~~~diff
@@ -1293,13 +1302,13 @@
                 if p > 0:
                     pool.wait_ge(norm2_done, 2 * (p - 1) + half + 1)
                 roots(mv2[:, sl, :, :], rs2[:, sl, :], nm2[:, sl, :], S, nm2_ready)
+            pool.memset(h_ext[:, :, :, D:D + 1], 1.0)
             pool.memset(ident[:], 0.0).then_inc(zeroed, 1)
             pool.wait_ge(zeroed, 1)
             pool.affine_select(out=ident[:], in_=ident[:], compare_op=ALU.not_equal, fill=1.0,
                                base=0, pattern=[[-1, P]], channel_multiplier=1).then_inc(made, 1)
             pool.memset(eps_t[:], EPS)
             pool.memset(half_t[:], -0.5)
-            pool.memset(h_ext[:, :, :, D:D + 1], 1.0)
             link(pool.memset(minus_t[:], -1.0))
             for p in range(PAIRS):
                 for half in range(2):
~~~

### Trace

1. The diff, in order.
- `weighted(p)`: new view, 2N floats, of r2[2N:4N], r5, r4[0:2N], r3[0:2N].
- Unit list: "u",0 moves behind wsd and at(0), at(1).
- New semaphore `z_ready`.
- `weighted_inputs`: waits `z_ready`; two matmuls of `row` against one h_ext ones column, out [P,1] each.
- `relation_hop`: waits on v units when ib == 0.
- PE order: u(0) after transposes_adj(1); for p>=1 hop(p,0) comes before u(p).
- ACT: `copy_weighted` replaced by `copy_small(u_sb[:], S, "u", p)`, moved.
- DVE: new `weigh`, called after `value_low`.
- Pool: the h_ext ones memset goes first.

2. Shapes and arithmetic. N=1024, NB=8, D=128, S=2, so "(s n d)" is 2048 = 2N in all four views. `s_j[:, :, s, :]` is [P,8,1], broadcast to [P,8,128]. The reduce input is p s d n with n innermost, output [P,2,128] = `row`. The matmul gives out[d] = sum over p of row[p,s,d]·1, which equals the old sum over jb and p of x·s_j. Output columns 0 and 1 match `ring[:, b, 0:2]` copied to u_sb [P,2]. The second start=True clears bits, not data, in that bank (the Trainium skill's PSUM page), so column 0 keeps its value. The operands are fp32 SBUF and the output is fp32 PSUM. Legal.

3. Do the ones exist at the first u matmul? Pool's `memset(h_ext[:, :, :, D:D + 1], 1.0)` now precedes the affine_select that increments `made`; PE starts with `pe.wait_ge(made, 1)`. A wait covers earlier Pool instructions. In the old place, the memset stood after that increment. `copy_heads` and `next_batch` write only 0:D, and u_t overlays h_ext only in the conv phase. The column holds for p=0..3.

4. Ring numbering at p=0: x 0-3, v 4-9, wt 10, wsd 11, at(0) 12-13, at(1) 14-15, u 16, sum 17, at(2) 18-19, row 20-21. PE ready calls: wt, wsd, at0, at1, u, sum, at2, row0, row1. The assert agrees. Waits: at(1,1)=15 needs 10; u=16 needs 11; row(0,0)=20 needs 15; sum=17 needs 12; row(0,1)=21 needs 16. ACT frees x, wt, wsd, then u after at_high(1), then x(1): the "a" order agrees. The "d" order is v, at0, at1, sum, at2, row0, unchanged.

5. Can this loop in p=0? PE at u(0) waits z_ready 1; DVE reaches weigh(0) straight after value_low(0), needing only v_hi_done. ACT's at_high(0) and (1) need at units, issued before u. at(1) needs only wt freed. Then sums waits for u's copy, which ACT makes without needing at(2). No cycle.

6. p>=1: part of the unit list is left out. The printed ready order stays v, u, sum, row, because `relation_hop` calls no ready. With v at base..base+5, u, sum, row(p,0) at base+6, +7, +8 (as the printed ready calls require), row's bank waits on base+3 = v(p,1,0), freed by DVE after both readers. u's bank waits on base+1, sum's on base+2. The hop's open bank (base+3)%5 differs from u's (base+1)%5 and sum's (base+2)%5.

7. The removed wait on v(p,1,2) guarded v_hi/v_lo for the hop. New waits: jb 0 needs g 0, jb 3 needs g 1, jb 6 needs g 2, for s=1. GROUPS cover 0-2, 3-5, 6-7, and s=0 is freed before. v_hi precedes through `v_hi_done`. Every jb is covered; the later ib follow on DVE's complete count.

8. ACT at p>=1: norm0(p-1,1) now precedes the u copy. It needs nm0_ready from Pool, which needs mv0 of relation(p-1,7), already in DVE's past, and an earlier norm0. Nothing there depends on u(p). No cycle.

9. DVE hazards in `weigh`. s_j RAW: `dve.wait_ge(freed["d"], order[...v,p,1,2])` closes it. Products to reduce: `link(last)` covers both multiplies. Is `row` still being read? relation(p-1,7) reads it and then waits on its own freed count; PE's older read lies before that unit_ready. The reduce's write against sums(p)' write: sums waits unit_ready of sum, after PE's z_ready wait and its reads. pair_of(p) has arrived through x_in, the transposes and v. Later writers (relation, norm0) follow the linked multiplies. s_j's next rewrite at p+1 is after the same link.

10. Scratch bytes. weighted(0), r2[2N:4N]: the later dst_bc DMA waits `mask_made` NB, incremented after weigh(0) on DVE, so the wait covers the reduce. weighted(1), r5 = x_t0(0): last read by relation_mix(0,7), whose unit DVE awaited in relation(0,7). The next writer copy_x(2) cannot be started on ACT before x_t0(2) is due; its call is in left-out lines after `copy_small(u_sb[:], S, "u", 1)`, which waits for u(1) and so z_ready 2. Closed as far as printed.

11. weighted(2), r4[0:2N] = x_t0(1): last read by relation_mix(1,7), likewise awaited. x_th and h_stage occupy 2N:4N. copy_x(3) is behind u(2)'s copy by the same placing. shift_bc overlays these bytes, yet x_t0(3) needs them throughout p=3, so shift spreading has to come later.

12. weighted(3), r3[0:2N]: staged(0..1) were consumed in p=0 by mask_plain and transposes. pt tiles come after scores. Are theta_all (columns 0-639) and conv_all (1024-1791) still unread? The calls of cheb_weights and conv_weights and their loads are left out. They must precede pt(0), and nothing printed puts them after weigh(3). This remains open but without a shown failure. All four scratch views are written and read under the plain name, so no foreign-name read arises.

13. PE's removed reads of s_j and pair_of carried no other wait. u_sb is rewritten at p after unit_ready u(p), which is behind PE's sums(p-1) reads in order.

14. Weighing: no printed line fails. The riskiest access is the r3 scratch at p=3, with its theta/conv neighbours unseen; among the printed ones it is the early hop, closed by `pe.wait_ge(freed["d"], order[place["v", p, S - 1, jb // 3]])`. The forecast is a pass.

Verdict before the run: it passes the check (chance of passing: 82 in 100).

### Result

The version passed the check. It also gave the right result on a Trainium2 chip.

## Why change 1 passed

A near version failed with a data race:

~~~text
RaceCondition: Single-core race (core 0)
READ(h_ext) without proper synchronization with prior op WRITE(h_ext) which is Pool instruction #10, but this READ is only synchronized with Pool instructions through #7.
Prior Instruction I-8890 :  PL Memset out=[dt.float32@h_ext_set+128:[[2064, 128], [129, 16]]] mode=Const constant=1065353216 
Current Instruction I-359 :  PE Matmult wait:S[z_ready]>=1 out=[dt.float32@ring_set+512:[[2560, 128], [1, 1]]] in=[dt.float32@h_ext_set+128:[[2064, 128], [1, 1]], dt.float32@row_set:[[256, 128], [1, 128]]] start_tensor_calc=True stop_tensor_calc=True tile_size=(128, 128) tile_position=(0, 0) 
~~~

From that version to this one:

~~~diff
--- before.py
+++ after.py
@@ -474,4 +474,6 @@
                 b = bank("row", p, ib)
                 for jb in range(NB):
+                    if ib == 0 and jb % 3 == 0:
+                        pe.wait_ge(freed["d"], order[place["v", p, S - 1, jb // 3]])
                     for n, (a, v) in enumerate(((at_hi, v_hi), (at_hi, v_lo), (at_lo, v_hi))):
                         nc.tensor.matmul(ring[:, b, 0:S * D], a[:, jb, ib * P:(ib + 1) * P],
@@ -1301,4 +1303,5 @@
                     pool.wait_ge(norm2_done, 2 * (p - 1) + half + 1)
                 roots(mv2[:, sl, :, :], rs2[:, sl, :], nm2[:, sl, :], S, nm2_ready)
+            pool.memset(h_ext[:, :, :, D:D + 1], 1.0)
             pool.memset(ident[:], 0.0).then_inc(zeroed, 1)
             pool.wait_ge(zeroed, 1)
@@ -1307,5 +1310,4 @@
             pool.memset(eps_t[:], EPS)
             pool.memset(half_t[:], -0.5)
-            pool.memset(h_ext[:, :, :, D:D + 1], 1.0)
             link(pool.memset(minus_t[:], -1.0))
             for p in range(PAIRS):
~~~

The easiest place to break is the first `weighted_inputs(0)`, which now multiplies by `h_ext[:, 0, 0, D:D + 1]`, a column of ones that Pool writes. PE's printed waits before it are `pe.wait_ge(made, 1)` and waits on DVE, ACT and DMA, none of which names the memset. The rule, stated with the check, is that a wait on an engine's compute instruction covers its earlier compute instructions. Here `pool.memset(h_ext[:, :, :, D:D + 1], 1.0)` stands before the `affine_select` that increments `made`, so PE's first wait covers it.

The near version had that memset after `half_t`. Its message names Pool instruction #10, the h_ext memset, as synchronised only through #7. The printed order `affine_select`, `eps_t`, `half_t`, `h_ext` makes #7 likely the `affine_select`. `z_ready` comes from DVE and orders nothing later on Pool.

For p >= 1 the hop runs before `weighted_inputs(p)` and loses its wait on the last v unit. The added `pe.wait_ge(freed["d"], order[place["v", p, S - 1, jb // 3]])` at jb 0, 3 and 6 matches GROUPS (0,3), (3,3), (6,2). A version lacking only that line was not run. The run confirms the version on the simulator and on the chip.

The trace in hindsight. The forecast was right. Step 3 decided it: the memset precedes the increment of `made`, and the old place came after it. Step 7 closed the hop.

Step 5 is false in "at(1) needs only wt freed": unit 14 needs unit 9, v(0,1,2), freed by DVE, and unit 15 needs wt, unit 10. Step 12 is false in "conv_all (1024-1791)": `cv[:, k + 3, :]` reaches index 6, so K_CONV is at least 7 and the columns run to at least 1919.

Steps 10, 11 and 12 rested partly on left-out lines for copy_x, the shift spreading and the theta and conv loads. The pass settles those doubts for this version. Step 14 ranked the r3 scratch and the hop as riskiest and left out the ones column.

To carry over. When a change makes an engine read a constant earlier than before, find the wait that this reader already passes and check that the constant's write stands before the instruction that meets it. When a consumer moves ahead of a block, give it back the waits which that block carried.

## YOUR ASSIGNMENT
Keeping every character as it is, restate the lines above that run from the line with "r5, r4[0:2N], r3[0:2N]." through the line with "5. Can this", both included, and nothing else.

## COMPLETED TASK
- `weighted(p)`: new view, 2N floats, of r2[2N:4N], r5, r4[0:2N], r3[0:2N].
- Unit list: "u",0 moves behind wsd and at(0), at(1).
- New semaphore `z_ready`.
- `weighted_inputs`: waits `z_ready`; two matmuls of `row` against one h_ext ones column, out [P,1] each.
- `relation_hop`: waits on v units when ib == 0.
- PE order: u(0) after transposes_adj(1); for p>=1 hop(p,0) comes before u(p).
- ACT: `copy_weighted` replaced by `copy_small(u_sb[:], S, "u", p)`, moved.
- DVE: new `weigh`, called after `value_low`.
- Pool: the h_ext ones memset goes first.

2. Shapes and arithmetic. N=1024, NB=8, D=128, S=2, so "(s n d)" is 2048 = 2N in all four views. `s_j[:, :, s, :]` is [P,8,1], broadcast to [P,8,128]. The reduce input is p s d n with n innermost, output [P,2,128] = `row`. The matmul gives out[d] = sum over p of row[p,s,d]·1, which equals the old sum over jb and p of x·s_j. Output columns 0 and 1 match `ring[:, b, 0:2]` copied to u_sb [P,2]. The second start=True clears bits, not data, in that bank (the Trainium skill's PSUM page), so column 0 keeps its value. The operands are fp32 SBUF and the output is fp32 PSUM. Legal.

3. Do the ones exist at the first u matmul? Pool's `memset(h_ext[:, :, :, D:D + 1], 1.0)` now precedes the affine_select that increments `made`; PE starts with `pe.wait_ge(made, 1)`. A wait covers earlier Pool instructions. In the old place, the memset stood after that increment. `copy_heads` and `next_batch` write only 0:D, and u_t overlays h_ext only in the conv phase. The column holds for p=0..3.

4. Ring numbering at p=0: x 0-3, v 4-9, wt 10, wsd 11, at(0) 12-13, at(1) 14-15, u 16, sum 17, at(2) 18-19, row 20-21. PE ready calls: wt, wsd, at0, at1, u, sum, at2, row0, row1. The assert agrees. Waits: at(1,1)=15 needs 10; u=16 needs 11; row(0,0)=20 needs 15; sum=17 needs 12; row(0,1)=21 needs 16. ACT frees x, wt, wsd, then u after at_high(1), then x(1): the "a" order agrees. The "d" order is v, at0, at1, sum, at2, row0, unchanged.

5. Can this loop in p=0? PE at u(0) waits z_ready 1; DVE reaches weigh(0) straight after value_low(0), needing only v_hi_done. ACT's at_high(0) and (1) need at units, issued before u. at(1) needs only wt freed. Then sums waits for u's copy, which ACT makes without needing at(2). No cycle.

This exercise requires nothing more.